Pada 27 Agustus 1883 terjadi letusan amat dahsyat yang menghancurkan nyaris 60 persen bagian Krakatau di bagian tengah dan terbentuklah lubang kaldera. Letusan ini memiliki kekuatan 21.574 kali bom atom dan letusannya terdengar hingga radius 4.600 kilometer dari pusat ledakan bahkan suaranya dapat didengar oleh 13% penduduk bumi saat itu. Suara letusan itu terdengar sampai di Alice Springs, Australia dan Pulau Rodrigues yang berjarak lebih dari 4.600 kilometer.

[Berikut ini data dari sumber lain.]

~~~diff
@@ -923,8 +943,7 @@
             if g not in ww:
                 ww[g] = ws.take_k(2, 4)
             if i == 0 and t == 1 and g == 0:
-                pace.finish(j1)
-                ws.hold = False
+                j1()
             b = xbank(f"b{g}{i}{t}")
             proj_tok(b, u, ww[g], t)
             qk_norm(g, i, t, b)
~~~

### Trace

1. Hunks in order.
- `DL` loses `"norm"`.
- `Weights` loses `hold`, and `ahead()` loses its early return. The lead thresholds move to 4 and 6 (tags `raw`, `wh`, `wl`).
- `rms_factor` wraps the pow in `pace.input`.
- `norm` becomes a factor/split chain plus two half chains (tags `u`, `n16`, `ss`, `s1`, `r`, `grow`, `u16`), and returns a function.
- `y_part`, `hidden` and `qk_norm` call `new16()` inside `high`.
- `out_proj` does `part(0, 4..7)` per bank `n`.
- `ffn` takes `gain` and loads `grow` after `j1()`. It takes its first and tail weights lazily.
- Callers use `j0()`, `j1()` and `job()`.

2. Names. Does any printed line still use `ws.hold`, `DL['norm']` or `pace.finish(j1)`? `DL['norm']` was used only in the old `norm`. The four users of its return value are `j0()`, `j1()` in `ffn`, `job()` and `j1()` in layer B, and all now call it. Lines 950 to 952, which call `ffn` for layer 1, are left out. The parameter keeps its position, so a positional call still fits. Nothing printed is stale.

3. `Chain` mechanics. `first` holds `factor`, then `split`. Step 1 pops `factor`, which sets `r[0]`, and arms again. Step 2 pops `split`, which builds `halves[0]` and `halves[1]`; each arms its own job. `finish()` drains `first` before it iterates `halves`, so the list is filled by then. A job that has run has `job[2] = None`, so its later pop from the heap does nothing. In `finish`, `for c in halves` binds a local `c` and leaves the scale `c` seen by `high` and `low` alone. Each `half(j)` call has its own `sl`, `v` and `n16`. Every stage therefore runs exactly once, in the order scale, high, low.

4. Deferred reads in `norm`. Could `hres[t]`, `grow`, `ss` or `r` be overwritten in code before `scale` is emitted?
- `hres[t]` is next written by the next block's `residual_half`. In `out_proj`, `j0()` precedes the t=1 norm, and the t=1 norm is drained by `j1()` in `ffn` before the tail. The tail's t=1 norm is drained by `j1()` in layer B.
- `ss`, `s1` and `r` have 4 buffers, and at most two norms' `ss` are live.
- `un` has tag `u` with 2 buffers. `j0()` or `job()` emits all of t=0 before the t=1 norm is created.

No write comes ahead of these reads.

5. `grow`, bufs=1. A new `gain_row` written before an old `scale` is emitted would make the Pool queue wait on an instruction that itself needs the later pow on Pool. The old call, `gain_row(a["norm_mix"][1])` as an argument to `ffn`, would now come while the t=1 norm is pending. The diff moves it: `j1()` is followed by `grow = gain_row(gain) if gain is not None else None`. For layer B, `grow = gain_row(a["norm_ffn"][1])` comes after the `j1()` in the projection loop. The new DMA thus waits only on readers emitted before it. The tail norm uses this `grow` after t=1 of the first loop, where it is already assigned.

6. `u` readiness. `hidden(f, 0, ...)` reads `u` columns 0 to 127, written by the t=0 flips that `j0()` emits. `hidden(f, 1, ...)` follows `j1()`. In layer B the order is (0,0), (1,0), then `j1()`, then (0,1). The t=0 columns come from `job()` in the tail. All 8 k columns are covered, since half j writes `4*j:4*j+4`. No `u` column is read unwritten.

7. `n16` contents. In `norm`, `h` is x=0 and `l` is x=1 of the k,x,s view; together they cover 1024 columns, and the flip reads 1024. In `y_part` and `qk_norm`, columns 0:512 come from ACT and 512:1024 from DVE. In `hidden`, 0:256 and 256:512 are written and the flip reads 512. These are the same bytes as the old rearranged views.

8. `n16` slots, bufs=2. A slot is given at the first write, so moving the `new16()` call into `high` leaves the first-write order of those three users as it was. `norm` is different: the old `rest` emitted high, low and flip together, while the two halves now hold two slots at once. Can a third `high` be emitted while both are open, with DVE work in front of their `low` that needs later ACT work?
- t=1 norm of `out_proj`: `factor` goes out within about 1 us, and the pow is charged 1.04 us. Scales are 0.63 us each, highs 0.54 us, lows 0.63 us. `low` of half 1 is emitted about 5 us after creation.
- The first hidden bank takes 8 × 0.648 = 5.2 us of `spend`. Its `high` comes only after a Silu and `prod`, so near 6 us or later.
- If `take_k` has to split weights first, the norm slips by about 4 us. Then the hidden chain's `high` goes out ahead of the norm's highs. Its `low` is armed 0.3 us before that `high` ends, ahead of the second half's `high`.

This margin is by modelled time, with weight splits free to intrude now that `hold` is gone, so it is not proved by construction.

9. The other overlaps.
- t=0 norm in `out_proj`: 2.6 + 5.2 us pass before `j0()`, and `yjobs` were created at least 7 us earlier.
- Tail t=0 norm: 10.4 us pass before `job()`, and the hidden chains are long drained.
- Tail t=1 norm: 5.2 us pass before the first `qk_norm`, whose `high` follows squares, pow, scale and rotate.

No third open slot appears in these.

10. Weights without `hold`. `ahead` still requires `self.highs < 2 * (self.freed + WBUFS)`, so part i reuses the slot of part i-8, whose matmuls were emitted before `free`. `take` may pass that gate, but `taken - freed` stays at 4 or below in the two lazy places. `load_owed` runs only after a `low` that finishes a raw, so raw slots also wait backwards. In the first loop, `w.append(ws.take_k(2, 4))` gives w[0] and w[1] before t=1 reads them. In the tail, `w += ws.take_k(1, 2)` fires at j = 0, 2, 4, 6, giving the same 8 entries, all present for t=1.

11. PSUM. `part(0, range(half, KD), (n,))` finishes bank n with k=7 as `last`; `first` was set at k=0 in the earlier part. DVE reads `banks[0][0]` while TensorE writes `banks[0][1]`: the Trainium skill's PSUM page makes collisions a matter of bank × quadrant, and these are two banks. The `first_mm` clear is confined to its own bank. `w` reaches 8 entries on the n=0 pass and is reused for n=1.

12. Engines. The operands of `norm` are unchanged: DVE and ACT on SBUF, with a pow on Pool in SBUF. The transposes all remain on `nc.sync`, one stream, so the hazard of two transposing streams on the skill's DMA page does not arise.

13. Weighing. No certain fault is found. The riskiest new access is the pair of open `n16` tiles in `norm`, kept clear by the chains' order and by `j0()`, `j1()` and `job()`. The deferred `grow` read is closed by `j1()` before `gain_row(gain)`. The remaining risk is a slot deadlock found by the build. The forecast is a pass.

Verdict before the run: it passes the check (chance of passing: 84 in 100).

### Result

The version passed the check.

Letusan ini juga diikuti dengan tsunami yang menyapu lebih dari 295 daerah di pesisir pantai barat Banten, dari Merak, Anyer, Labuan, Panimbang, Ujung Kulon, Jawa Barat, Selatan Sumatera, Hawaii, pantai barat Amerika Tengah dan Semenanjung Arab yang jauhnya lebih dari 7 ribu kilometer. Awan panas dan tsunami yang ditimbulkan memakan korban sekitar 36.000 jiwa. Tsunami ini adalah yang terdahsyat di kawasan Samudera Indonesia sebeum Tsunami Aceh terjadi pada 26 Desember 2004.
Letusan Krakatau menyebabkan perubahan iklim yang dirasakan secara global. Bumi gelap selama dua setengah hari akibat debu vulkanis yang menutup atmosfer. Matahari bersinar redup sampai setahun berikutnya. Hamburan debu tampak di langit Norwegia hingga New York. Letusan itu menghancurkan Gunung Danan, Gunung Perbuwatan serta sebagian Gunung Rakata di mana setengah kerucutnya hilang, membuat cekungan selebar 7 km dan sedalam 250 meter.

Muncullah Anak Krakatau setelah 40 Tahun Gunung Krakatau meletus. Anak Krakatau dikenali pada 29 Desember 1927 ketika sejumlah nelayan menyaksikan ada uap dan abu muncul dari kaldera. Gunung ini bertambah tinggi 6 meter per tahun. Puncak dengan batuan basalt muncul ke permukaan air pertama kali pada 26 Januari 1928.
Apabila ingin mengunjungi gunung ini, dari Bandarlampung menuju ke Pelabuhan Bakauheni memakan waktu sekitar 1,5 jam, lanjut ke Pelabuhan Canti ke Pulau Sebesi sekitar 80 menit. Dari pulau inilah pengunjung bisa memulai titik pendakian menuju Gunung Anak Krakatau.